Clearing cache in Nvidia xavier agx improves speed of copy from cpu to gpu for pytorch

SM19 · April 11, 2022, 10:19am

I am using Pytorch + tensorrt (using torch2trt) to run inference on the Nvidia Xavier AGX development kit.

The problem is, data loading from numpy array on CPU to torch cuda tensor using torch.from_numpy().float().to(“cuda:0”).unsqueeze_(0).permute(0, 3, 1, 2)
is very slow.

This copy operation takes a lot of time. (Nearly 70% of all time spent in one cycle of pre-process + inference + post-process).

I used python timeit module to measure time spent by each of pre-processing, inference and post-processing.

Surprisingly, when I do a cache clear using the jtop tool (jetson-stats tool), the copy time reduces drastically and my full cycle time now reduces as a result of that.

I am trying to understand:

Why is memory copy from numpy to cuda tensor so slow? I am copying a 1024x1024x5 input. It takes about 60ms.
Why cache clear boosts speed? (After cache clear I see < 20ms)

The entire system runs as a ROS node.

Please help me understand.

Best Regards
Sambit

ptrblck · April 12, 2022, 4:44am

Are you seeing different times by properly synchronizing the code before starting and stopping the timers?
If so, could you check if some kind of cache is being used to offload the data?

SM19 · April 12, 2022, 8:33am

I know that I need to call torch.cuda.synchronize(), but this only ensures that the copy is finished before moving on, right?

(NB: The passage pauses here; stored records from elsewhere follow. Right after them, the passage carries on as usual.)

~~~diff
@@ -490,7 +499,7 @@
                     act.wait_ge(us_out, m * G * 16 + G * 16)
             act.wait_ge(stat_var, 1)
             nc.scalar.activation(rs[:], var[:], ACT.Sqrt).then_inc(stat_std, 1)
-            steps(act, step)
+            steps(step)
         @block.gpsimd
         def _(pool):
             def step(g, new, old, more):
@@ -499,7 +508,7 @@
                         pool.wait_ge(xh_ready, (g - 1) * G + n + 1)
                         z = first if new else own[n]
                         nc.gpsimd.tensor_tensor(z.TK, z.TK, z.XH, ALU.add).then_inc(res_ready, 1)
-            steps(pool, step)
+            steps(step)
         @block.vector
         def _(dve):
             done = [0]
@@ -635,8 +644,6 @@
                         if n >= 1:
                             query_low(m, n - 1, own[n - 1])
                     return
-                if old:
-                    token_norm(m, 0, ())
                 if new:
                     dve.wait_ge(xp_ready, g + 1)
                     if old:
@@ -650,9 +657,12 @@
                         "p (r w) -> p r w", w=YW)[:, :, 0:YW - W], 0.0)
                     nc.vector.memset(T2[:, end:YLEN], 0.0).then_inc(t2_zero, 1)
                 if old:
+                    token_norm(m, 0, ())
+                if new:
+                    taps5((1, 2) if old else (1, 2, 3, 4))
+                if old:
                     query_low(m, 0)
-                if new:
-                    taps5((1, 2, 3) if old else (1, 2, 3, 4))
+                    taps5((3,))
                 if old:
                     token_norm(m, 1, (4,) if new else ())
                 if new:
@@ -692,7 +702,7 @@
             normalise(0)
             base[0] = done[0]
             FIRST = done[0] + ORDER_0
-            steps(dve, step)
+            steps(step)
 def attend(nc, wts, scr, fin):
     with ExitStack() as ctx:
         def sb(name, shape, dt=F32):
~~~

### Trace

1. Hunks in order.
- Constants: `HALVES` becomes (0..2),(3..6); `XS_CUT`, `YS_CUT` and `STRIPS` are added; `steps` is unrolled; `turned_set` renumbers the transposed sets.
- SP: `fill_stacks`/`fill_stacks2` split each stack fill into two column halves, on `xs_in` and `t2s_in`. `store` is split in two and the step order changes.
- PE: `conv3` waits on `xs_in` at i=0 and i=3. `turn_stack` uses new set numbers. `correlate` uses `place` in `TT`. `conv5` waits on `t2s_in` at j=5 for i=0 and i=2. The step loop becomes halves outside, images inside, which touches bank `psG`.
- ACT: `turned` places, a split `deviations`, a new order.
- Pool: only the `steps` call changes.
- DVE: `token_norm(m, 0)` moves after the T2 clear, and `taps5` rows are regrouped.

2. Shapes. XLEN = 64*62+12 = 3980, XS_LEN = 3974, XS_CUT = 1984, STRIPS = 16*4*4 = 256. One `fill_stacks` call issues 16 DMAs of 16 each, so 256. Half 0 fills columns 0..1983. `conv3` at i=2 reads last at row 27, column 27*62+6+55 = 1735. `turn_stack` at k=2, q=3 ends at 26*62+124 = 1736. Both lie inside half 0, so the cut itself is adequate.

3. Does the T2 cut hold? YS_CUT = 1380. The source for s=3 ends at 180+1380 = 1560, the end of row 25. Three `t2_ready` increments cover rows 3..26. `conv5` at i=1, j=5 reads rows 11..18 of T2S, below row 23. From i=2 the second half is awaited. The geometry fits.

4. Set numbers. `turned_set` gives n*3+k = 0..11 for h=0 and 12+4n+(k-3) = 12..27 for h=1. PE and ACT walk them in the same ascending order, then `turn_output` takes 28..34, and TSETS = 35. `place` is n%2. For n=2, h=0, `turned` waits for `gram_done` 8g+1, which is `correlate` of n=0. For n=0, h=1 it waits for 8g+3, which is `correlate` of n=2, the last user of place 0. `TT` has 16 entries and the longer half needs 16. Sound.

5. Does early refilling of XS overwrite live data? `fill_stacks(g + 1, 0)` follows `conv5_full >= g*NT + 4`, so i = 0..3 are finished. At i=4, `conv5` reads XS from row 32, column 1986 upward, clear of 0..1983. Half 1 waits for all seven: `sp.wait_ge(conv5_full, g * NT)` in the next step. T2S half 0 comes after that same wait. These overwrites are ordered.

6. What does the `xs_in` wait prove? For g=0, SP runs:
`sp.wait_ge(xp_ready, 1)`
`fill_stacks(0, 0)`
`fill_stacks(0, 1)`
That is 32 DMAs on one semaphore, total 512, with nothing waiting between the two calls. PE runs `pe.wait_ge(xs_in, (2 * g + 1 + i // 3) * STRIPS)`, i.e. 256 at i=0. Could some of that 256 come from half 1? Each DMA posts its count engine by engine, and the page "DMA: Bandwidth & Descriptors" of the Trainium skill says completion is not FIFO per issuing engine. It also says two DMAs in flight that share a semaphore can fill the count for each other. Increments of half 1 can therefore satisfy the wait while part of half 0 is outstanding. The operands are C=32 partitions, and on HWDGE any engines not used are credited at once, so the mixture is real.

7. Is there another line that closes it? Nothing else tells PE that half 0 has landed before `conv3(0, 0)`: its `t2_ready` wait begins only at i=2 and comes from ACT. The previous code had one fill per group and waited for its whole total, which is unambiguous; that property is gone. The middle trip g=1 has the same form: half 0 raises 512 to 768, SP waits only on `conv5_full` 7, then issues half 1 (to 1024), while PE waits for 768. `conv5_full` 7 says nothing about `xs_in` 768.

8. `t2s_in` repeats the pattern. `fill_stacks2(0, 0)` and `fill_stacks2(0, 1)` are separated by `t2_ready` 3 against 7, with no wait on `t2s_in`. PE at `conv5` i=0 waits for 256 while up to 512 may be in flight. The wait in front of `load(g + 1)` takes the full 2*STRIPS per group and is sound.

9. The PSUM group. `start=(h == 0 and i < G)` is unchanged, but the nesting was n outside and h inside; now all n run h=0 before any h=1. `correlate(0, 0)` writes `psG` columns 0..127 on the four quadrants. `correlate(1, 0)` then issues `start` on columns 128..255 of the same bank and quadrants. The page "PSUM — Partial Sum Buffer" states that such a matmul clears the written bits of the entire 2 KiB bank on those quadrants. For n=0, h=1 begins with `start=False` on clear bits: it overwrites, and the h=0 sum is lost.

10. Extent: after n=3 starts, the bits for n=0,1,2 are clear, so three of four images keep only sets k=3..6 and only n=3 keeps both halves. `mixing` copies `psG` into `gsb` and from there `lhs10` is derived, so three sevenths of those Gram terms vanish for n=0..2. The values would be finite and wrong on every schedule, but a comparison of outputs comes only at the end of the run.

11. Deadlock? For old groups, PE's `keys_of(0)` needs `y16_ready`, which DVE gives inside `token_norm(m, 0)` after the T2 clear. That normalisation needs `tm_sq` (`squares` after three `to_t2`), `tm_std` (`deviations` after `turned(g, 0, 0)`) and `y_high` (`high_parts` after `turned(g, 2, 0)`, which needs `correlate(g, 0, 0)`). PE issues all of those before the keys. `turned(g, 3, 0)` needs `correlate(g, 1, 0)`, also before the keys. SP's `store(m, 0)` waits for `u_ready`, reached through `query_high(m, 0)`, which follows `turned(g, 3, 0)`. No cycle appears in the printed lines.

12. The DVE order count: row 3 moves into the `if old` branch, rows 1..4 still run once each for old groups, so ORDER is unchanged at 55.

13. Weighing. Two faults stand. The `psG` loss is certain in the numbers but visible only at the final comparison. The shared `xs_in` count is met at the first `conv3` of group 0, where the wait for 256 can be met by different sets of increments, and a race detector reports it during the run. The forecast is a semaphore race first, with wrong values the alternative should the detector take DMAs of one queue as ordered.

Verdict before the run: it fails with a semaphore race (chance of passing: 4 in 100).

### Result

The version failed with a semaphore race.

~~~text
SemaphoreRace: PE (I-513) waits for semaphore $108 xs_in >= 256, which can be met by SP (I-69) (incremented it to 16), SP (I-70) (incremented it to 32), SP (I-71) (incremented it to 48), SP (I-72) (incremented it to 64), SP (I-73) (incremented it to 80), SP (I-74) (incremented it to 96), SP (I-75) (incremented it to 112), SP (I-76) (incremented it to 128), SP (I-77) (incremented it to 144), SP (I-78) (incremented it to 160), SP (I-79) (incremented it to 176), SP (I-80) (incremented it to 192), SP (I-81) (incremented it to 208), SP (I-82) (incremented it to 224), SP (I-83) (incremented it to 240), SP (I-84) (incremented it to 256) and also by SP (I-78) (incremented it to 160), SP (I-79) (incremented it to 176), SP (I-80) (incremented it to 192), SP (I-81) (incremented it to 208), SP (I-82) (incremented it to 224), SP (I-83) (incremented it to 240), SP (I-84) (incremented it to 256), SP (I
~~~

My problem is that the copy operation seems to take unnaturally long on the Xavier AGX devkit.

And then even more strangely, we I do torch.cuda.empty_cache(), things speed up a lot.
So why is it like this?

Also,
test_x = torch.from_numpy(test_x_npy).float().unsqueeze_(0).permute(0, 3, 1, 2).pin_memory()

This seems to make no difference in speed.

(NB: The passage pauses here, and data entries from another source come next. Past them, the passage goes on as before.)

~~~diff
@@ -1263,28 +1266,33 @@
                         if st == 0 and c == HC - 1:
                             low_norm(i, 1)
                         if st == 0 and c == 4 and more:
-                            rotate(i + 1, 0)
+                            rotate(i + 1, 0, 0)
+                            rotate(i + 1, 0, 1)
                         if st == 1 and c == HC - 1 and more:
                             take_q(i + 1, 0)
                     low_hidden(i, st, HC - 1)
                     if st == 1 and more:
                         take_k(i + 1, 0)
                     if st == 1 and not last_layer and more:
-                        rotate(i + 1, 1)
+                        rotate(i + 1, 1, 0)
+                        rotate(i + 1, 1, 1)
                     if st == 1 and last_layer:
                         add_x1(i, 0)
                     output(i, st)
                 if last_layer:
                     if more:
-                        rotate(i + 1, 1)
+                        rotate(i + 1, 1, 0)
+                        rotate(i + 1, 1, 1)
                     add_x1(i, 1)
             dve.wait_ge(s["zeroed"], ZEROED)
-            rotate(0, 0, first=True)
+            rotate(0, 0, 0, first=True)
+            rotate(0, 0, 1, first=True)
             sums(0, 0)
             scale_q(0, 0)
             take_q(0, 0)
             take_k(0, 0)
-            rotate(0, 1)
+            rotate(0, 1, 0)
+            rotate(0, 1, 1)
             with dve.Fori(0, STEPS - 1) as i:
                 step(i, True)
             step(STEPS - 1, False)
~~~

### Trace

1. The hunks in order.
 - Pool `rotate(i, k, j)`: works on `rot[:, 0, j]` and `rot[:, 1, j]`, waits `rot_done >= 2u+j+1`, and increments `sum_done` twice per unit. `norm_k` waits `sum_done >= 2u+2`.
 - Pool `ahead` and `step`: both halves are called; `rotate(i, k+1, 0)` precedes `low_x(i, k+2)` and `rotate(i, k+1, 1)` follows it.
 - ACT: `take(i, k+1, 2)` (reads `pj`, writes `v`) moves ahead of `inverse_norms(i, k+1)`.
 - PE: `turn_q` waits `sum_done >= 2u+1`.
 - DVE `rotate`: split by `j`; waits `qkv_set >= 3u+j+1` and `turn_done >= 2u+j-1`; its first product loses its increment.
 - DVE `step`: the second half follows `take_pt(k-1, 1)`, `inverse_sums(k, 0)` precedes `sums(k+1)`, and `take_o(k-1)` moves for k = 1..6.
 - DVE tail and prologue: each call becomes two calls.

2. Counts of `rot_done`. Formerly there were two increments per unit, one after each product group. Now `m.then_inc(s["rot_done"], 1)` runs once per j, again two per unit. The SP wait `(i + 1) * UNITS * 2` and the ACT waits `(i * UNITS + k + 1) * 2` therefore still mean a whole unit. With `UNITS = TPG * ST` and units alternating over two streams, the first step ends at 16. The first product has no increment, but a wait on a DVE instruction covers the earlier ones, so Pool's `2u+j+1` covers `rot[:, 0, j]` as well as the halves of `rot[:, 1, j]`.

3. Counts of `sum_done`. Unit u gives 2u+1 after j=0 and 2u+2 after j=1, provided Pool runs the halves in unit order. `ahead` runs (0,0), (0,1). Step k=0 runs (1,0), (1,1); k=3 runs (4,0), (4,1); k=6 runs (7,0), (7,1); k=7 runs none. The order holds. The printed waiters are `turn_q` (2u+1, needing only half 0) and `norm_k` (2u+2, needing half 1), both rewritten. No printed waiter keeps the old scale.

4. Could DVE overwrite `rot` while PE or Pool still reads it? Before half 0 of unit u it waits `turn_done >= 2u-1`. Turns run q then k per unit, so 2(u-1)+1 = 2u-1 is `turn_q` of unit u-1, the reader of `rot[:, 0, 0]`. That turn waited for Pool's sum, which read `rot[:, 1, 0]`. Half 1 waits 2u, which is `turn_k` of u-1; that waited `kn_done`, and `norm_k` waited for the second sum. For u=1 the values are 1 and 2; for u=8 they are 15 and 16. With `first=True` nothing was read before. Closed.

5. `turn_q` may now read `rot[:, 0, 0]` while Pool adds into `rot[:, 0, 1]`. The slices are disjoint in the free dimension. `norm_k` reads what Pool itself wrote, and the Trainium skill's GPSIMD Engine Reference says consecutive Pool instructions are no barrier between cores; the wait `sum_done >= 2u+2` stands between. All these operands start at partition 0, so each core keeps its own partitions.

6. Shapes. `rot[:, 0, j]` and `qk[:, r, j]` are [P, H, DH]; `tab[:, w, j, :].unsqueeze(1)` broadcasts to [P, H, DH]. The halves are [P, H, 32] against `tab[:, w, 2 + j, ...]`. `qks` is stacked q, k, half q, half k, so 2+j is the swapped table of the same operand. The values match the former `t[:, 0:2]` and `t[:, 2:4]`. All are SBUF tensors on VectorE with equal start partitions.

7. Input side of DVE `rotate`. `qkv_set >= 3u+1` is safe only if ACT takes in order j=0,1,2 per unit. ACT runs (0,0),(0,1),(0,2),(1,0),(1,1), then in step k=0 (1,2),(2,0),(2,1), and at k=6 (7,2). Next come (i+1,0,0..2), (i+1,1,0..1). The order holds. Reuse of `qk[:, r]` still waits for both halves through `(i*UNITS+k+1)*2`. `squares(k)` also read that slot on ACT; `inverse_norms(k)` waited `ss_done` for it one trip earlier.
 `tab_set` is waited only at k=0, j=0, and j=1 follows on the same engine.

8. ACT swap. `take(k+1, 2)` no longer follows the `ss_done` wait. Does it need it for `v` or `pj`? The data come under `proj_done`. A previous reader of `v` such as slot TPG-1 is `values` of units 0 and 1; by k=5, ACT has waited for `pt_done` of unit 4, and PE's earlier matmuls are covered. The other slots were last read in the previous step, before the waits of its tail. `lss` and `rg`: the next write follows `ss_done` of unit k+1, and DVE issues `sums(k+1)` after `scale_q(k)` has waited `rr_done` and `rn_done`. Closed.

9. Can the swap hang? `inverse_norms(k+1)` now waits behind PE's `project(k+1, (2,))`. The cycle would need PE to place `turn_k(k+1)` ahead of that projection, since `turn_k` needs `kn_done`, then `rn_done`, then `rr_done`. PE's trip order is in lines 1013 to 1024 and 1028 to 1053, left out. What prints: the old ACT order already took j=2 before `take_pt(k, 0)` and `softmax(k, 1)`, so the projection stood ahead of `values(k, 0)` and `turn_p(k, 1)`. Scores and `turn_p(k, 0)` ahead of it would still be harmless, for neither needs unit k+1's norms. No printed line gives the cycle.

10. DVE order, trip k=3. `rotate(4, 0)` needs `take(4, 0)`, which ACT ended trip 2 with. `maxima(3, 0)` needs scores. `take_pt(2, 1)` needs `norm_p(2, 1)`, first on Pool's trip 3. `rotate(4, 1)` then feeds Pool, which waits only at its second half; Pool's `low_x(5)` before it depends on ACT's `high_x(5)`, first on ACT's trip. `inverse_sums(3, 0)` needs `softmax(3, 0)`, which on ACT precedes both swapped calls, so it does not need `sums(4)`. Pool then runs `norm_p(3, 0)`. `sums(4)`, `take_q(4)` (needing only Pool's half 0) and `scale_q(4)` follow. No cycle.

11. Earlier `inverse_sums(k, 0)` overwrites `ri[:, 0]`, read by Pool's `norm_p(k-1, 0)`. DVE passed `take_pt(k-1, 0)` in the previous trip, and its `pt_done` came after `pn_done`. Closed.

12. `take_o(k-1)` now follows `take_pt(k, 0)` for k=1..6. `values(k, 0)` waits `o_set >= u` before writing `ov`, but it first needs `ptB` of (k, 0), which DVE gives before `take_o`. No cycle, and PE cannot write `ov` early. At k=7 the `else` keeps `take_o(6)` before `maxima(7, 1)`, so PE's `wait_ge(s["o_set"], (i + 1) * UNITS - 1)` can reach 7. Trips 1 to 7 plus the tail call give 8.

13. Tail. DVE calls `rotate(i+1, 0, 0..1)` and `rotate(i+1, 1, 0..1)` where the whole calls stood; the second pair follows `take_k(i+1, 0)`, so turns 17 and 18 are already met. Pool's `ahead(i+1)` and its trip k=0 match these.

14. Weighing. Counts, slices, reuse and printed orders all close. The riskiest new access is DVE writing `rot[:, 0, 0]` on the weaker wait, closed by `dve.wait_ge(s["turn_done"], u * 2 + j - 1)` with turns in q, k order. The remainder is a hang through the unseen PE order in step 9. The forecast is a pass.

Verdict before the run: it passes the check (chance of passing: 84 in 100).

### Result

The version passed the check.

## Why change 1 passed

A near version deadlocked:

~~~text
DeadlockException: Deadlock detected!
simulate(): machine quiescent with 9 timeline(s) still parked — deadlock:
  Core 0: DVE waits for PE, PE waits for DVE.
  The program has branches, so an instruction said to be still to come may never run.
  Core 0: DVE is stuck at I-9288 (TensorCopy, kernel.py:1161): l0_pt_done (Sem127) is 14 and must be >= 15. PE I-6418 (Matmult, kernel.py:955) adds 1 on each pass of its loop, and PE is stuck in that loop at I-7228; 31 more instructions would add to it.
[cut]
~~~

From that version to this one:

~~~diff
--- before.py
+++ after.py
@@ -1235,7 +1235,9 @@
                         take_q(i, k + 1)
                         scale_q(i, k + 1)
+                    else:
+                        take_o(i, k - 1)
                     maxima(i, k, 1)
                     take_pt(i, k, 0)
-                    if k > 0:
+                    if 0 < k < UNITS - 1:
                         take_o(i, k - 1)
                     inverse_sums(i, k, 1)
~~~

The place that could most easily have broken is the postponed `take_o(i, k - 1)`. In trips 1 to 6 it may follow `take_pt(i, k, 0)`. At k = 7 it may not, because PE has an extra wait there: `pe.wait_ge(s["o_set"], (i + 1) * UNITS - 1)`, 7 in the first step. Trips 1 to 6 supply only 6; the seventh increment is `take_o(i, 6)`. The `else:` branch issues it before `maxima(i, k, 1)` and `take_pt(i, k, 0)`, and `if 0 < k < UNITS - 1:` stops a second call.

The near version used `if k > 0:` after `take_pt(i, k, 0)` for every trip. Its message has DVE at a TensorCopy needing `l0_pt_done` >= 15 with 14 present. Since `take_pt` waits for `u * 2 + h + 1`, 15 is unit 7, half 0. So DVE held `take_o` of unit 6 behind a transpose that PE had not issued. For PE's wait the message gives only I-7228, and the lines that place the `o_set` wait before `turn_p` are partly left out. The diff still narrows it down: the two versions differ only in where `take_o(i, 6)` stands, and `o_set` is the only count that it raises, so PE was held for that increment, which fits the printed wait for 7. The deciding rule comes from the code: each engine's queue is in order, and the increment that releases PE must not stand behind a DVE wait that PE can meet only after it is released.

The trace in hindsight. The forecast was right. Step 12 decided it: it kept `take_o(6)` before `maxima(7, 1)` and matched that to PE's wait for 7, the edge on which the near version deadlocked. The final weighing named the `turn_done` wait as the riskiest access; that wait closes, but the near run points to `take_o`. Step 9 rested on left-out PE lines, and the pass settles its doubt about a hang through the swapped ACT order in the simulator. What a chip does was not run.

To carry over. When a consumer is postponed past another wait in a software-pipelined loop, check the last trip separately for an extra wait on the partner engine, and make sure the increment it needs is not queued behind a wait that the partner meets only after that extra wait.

Please note that the function runs in a loop inside a ROS subscriber node.
So test_x get’s allocated in each iteration.

Sumary: How to make numpy array to cuda tensor copy fast?

ptrblck · April 12, 2022, 6:38pm

Yes, and thus the timers are measuring the actual copy. If you are not synchronizing the code you might be measuring e.g. the kernel launches etc. which is wrong and wouldn’t mean that the actual copy was already done.